PTCL already controls over 33% of the nation’s long-haul optical fiber cable, a critical infrastructure. Combining this with Telenor’s mobile network creates a vertically integrated giant with the ability and proven inclination to marginalize competitors by charging exorbitant rates or offering preferential treatment to Ufone.
The presentation warns the transaction could “magnify entry barriers, reduce competitive pressures, and ultimately restrict consumer choice and innovation.” The so-called “efficiencies” and “reduced costs” PTCL promises are labeled as potentially illusory, likely never to materialize for the average Pakistani.
A Regulatory Body Pushed to the Brink, Now with Political Scrutiny
With the case now formally before the Senate Standing Committee, the pressure on both the CCP and PTCL has intensified. The CCP is left with stark options: outright prohibition, or approval with stringent conditions that PTCL has shown little willingness to accept.
Given PTCL’s history of challenging regulators in court and its newfound refusal to even disclose its board members to Senators, there is little faith that the company would abide by any conditions. The question is whether the CCP, now with the spotlight of parliamentary oversight, will have the fortitude to block a deal pushed by a state-owned enterprise that operates in the shadows. The evidence is overwhelming. All that remains is to see if the regulator will stand its ground or capitulate to a corporate bully that even the Senate is struggling to pin down.

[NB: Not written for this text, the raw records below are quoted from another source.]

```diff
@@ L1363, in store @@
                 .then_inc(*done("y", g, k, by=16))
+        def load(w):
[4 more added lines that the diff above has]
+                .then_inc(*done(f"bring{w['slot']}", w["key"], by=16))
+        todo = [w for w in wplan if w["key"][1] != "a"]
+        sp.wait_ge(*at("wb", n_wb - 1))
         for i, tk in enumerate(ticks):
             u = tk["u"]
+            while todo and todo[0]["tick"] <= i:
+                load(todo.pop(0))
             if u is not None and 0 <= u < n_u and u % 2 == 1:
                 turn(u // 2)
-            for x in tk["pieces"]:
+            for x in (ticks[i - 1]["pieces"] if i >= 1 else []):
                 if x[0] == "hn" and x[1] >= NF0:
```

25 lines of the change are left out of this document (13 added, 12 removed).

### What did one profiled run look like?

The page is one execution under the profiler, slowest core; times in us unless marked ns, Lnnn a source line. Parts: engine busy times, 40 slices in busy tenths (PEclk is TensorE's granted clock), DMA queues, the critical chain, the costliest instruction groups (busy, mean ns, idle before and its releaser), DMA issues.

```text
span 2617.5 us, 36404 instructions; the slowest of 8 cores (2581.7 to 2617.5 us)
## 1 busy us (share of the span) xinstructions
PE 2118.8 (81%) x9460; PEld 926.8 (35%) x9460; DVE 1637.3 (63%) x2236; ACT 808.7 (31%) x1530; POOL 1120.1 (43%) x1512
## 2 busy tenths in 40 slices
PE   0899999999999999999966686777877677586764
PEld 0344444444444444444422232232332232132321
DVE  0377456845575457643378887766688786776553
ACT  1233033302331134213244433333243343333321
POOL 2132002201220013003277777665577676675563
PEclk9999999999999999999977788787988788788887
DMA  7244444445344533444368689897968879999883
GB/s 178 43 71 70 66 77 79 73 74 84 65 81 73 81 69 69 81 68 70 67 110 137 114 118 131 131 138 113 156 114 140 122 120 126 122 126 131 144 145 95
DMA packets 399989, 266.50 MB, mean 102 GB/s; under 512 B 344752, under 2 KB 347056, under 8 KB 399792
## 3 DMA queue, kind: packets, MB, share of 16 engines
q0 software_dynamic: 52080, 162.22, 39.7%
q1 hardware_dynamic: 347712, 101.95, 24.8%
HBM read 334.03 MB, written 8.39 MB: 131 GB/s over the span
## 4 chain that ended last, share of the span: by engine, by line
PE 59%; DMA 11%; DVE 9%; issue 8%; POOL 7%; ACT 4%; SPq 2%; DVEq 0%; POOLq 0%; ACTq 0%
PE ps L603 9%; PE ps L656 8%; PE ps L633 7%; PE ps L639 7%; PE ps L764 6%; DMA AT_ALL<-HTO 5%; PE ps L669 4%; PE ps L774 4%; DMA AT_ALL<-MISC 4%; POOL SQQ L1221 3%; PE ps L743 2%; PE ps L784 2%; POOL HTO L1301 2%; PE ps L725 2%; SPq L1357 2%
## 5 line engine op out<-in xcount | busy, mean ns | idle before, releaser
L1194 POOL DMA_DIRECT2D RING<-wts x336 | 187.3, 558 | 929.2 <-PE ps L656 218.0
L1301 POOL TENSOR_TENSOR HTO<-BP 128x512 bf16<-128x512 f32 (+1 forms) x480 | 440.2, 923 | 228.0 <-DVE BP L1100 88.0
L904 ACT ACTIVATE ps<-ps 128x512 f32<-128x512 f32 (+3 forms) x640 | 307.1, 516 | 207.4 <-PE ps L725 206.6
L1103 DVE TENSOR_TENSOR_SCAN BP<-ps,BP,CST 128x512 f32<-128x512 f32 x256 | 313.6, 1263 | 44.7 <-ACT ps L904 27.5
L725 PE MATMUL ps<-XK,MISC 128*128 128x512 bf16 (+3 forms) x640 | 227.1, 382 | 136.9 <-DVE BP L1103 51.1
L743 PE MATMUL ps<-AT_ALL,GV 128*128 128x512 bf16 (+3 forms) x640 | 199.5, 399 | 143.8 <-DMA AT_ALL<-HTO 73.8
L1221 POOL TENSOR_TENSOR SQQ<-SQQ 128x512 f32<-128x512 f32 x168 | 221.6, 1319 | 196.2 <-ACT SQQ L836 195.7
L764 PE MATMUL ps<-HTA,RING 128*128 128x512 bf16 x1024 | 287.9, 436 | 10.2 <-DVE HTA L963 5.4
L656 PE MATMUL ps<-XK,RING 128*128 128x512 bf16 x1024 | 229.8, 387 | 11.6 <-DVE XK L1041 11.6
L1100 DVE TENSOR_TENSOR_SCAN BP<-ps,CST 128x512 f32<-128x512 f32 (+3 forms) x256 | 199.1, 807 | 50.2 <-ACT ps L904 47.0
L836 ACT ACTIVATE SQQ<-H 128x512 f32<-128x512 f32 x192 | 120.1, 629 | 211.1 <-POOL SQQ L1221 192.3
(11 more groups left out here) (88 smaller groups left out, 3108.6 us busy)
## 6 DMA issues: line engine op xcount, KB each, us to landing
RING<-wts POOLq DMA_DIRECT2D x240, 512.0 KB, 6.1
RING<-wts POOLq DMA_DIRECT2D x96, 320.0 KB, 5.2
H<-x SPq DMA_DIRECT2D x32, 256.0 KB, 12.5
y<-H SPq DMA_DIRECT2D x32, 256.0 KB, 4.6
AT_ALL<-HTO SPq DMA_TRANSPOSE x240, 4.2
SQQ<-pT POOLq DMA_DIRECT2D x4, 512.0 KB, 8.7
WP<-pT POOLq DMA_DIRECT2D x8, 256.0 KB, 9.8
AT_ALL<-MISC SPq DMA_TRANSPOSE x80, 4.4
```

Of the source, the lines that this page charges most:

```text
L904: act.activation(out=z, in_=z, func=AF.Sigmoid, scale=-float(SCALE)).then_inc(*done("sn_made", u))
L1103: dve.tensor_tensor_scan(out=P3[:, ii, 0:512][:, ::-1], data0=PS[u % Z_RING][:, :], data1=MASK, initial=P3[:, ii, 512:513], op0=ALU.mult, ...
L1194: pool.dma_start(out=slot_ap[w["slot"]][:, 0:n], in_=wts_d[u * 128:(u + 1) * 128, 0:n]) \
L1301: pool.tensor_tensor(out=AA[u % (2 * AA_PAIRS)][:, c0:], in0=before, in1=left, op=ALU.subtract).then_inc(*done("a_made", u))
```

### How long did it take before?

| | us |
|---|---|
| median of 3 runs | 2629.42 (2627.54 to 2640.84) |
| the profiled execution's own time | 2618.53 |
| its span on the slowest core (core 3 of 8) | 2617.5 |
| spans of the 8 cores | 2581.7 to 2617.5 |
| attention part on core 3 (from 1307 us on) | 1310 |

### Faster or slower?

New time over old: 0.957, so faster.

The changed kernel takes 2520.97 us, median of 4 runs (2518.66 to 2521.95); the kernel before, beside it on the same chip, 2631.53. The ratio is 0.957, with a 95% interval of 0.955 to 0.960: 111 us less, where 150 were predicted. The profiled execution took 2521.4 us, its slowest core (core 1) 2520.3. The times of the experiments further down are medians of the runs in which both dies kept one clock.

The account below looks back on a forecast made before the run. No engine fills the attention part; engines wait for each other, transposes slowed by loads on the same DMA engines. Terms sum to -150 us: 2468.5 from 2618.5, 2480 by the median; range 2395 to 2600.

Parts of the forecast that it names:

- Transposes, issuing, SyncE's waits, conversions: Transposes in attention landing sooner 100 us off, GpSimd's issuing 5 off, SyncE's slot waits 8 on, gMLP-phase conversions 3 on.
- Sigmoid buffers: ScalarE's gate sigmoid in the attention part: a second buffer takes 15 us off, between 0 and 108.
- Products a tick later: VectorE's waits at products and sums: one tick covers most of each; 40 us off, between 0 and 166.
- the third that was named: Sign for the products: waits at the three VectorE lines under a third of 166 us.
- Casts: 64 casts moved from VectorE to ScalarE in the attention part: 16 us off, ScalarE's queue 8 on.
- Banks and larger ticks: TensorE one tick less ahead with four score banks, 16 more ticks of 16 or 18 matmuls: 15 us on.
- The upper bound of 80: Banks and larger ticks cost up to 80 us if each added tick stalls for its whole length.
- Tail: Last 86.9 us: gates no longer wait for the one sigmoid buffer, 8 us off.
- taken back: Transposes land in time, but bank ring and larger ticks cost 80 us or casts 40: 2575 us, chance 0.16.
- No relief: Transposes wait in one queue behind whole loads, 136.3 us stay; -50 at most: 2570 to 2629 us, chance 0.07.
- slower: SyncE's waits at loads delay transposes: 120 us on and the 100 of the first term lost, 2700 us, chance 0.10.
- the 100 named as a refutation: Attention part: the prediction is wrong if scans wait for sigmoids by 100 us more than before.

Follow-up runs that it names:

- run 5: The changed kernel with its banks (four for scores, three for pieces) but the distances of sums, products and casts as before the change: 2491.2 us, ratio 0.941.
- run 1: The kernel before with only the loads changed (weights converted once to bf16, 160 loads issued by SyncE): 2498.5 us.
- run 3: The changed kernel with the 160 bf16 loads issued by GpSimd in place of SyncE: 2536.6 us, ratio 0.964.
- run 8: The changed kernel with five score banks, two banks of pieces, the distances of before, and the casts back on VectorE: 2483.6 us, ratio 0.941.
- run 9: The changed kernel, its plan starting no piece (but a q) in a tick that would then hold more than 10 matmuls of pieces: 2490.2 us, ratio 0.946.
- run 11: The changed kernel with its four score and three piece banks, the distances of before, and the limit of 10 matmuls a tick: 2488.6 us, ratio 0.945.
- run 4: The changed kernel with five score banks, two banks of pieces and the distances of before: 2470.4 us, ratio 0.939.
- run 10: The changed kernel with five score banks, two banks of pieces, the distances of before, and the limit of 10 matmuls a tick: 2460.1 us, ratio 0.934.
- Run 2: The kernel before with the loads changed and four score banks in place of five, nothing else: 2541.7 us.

The Verdict: PTCL’s acquisition of Telenor isn’t a pathway to progress; it’s a hostile takeover of the market itself. The CCP’s dossier, now amplified by concerns in the Senate, presents an open-and-shut case of a predatory player aiming for total dominance. Approving this merger would be a catastrophic failure of regulatory duty, condemning Pakistani consumers and businesses to a future of higher prices, fewer choices, and stalled innovation.